- EXERCISE GOAL:
Hunt through the entries for the word "gone" and copy each line in which it appears.

════════

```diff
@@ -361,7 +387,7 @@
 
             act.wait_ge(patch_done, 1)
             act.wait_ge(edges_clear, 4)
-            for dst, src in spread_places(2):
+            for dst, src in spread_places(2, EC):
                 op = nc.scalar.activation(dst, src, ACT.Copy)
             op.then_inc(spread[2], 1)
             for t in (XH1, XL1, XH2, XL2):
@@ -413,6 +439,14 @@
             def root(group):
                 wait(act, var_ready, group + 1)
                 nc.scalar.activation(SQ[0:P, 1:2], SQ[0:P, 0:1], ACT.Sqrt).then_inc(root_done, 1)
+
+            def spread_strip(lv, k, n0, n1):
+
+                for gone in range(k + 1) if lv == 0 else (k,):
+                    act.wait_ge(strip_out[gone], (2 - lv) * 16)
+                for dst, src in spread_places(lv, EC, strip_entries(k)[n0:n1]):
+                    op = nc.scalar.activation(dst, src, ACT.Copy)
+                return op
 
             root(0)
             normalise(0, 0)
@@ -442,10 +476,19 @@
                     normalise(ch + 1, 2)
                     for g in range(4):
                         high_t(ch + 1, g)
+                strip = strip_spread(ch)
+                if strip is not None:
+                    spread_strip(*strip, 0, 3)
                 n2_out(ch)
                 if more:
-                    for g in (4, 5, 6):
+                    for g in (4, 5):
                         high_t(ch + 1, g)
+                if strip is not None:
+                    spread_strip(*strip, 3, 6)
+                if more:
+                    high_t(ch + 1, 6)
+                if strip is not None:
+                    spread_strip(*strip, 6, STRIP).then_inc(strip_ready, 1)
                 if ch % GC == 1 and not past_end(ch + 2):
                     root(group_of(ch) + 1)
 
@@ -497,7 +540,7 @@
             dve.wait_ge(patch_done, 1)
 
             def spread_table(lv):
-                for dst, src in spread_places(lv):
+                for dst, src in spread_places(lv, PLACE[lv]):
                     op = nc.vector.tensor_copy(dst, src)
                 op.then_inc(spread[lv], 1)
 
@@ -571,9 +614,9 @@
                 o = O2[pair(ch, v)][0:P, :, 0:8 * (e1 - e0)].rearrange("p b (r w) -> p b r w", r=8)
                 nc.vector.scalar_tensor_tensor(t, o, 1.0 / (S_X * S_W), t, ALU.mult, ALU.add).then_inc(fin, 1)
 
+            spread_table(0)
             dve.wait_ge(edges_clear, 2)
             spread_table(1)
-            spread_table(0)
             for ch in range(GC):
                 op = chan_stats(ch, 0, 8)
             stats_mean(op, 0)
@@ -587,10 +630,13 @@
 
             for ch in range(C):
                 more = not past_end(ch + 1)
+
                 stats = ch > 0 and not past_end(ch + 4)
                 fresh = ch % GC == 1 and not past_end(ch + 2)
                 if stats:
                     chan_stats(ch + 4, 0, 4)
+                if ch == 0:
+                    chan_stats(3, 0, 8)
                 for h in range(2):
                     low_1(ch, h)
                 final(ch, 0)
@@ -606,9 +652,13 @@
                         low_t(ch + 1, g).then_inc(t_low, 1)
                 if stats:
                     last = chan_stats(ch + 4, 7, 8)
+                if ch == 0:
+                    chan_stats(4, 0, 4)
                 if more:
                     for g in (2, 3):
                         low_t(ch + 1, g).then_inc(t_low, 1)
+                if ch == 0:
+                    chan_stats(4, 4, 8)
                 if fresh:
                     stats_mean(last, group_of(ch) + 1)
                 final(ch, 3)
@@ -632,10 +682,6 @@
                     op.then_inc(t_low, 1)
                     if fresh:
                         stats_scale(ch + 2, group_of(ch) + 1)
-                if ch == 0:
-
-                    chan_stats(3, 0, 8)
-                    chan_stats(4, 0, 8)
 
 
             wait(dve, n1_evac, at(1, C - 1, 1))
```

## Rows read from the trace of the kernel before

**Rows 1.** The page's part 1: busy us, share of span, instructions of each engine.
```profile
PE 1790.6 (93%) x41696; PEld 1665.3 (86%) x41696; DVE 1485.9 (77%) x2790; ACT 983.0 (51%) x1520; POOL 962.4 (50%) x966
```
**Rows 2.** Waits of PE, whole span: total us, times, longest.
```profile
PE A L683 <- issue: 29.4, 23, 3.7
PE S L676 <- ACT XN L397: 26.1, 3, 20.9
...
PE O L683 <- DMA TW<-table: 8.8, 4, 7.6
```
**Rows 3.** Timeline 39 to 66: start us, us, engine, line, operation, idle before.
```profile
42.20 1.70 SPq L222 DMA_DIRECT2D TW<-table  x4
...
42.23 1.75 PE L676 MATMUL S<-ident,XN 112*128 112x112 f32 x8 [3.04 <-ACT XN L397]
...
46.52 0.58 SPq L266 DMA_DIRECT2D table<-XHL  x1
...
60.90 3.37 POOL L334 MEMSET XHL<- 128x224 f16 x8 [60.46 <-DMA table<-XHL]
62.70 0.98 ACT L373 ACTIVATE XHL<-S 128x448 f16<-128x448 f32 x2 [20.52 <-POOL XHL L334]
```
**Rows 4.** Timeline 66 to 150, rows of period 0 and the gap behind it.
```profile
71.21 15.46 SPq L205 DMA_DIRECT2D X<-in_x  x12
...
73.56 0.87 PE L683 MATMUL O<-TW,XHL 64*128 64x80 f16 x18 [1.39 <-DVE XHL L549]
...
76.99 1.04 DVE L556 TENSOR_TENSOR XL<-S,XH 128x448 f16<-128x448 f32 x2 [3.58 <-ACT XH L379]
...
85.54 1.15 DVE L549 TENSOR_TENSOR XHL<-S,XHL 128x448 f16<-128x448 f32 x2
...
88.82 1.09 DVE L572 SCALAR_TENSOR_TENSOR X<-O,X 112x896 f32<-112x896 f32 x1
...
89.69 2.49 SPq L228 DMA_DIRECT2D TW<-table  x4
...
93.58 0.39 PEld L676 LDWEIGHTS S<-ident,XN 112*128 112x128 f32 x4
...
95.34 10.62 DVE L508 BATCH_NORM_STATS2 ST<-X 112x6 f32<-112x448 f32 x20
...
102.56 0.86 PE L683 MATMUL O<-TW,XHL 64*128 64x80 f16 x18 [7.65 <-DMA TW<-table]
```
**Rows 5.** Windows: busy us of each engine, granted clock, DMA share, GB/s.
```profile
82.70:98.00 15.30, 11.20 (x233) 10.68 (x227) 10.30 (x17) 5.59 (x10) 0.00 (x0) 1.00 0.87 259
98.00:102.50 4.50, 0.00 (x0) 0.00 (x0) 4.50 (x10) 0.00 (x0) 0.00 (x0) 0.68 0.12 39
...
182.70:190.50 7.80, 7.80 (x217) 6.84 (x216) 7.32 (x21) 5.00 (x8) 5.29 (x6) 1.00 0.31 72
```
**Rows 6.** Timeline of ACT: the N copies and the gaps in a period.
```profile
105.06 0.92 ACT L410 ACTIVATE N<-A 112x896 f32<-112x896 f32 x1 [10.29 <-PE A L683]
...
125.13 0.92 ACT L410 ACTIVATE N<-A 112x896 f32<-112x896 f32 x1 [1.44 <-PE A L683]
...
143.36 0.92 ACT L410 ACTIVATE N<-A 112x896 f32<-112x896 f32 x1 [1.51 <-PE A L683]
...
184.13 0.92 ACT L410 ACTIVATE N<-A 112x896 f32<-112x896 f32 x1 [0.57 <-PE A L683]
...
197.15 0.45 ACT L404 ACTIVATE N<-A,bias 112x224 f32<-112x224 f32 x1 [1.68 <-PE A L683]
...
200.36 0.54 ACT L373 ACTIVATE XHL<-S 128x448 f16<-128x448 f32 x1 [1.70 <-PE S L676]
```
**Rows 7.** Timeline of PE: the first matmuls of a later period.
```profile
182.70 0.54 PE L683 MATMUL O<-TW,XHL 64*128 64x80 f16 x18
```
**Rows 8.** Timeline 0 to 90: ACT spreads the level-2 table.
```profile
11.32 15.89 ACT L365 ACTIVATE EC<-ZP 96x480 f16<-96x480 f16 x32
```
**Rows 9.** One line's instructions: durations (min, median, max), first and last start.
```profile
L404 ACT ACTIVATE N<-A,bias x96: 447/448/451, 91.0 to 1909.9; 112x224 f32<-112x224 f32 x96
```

════════

- COMPLETED EXERCISE:
+                for gone in range(k + 1) if lv == 0 else (k,):
+                    act.wait_ge(strip_out[gone], (2 - lv) * 16)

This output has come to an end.